Requirement:
Report each line of the records where "overwrite" occurs.

Given entries:
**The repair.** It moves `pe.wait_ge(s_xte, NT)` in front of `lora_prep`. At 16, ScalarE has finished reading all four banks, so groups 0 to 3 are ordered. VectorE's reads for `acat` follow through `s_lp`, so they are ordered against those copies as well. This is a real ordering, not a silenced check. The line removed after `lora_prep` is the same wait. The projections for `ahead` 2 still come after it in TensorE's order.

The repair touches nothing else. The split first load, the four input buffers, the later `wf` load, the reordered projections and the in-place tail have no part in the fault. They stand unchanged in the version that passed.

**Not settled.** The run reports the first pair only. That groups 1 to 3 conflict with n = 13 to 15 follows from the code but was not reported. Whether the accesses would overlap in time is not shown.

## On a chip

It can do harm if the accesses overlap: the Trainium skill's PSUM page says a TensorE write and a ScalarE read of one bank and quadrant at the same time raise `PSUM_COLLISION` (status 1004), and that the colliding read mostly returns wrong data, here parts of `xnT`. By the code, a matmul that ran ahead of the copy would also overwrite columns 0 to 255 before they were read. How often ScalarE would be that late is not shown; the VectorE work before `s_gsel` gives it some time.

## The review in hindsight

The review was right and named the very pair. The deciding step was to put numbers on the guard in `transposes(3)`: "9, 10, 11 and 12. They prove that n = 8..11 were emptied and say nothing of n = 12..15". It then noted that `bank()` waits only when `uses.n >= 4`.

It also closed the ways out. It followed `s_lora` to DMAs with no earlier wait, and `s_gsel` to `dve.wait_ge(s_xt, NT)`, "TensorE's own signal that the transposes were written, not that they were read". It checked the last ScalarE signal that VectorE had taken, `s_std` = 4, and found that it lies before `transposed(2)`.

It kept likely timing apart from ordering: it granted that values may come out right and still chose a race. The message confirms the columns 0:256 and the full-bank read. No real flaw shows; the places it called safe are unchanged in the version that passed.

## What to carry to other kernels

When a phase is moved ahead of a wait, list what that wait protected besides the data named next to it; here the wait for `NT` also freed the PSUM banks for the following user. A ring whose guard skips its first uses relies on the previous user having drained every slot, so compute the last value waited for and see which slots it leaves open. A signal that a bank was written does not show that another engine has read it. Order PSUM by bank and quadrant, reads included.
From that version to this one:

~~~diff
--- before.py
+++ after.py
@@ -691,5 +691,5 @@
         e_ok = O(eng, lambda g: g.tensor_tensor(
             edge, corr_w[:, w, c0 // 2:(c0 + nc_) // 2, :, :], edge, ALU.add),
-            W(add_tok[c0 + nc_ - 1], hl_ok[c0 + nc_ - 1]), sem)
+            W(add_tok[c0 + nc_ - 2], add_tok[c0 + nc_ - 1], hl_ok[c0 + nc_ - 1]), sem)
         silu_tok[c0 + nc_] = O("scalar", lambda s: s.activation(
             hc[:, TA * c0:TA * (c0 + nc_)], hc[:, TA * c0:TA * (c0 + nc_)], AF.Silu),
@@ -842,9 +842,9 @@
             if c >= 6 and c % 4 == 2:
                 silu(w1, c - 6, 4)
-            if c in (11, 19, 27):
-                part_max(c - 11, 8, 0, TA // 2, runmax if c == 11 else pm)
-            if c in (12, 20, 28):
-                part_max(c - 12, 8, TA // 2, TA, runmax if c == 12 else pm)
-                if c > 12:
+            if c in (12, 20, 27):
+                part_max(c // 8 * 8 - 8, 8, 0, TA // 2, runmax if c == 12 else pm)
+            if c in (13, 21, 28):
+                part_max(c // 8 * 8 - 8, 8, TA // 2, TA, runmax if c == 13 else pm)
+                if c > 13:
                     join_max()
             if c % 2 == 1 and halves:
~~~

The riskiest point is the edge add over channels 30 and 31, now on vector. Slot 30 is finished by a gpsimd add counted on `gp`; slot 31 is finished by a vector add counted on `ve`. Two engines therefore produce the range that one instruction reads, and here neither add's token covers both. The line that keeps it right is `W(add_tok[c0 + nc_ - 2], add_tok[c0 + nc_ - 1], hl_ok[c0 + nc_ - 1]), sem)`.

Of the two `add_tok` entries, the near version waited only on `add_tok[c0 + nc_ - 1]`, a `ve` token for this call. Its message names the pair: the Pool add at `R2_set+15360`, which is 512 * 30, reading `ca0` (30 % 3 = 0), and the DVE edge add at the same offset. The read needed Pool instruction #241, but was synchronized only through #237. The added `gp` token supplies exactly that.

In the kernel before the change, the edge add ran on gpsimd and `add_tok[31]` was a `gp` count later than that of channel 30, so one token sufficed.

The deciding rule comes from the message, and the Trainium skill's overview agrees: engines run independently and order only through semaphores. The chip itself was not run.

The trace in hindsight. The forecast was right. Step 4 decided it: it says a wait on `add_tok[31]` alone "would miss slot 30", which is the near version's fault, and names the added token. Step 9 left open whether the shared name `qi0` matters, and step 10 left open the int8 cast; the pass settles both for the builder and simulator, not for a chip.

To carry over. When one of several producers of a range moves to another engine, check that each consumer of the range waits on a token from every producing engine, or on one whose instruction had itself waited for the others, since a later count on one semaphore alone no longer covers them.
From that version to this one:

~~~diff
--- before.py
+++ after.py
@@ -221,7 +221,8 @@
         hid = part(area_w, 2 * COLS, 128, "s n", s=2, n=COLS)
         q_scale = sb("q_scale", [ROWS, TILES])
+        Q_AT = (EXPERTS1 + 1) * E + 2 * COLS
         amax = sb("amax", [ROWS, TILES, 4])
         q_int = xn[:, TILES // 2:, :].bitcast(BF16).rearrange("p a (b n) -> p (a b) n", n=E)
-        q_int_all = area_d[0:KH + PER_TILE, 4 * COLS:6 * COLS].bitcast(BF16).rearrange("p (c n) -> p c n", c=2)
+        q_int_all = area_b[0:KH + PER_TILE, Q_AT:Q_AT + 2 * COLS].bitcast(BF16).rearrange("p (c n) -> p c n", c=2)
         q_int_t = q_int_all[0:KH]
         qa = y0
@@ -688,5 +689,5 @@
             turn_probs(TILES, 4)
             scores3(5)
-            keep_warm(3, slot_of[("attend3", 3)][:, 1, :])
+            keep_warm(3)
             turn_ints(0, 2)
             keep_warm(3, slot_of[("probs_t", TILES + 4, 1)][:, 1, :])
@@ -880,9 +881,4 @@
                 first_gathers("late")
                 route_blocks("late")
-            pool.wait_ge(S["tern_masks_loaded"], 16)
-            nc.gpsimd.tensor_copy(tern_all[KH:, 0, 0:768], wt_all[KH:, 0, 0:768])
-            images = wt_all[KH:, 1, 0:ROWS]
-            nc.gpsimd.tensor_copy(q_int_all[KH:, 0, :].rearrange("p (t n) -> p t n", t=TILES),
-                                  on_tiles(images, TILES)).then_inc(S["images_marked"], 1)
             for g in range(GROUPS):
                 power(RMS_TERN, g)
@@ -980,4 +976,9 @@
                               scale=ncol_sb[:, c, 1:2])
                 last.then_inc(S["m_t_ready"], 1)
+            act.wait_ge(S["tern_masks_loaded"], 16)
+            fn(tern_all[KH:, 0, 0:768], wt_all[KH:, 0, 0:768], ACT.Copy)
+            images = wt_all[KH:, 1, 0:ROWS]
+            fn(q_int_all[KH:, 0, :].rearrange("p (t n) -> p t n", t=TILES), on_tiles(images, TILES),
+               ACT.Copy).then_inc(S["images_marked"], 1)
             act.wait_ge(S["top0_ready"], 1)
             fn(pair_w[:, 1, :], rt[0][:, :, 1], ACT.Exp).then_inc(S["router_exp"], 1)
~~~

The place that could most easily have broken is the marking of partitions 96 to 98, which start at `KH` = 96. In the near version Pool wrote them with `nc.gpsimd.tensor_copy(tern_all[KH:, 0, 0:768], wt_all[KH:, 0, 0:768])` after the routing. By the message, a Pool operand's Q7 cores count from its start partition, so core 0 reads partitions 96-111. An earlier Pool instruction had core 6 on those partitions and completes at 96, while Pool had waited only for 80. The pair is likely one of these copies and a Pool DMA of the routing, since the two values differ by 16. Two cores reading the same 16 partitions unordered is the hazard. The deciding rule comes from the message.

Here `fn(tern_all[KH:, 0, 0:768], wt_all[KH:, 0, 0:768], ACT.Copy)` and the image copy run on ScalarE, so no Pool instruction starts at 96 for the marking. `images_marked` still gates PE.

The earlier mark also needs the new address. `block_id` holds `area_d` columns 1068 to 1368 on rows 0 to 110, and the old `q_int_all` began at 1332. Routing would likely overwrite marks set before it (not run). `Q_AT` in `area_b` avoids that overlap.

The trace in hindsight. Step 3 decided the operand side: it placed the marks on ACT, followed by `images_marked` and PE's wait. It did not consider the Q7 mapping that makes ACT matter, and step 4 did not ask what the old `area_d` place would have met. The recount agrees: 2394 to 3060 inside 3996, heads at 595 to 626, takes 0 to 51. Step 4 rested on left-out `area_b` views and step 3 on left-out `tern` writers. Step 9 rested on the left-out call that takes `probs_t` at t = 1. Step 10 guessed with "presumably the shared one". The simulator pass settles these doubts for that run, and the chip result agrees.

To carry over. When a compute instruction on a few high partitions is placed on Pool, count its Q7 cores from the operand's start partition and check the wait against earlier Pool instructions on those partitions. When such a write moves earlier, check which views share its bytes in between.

Result:
It can do harm if the accesses overlap: the Trainium skill's PSUM page says a TensorE write and a ScalarE read of one bank and quadrant at the same time raise `PSUM_COLLISION` (status 1004), and that the colliding read mostly returns wrong data, here parts of `xnT`. By the code, a matmul that ran ahead of the copy would also overwrite columns 0 to 255 before they were read. How often ScalarE would be that late is not shown; the VectorE work before `s_gsel` gives it some time.
The earlier mark also needs the new address. `block_id` holds `area_d` columns 1068 to 1368 on rows 0 to 110, and the old `q_int_all` began at 1332. Routing would likely overwrite marks set before it (not run). `Q_AT` in `area_b` avoids that overlap.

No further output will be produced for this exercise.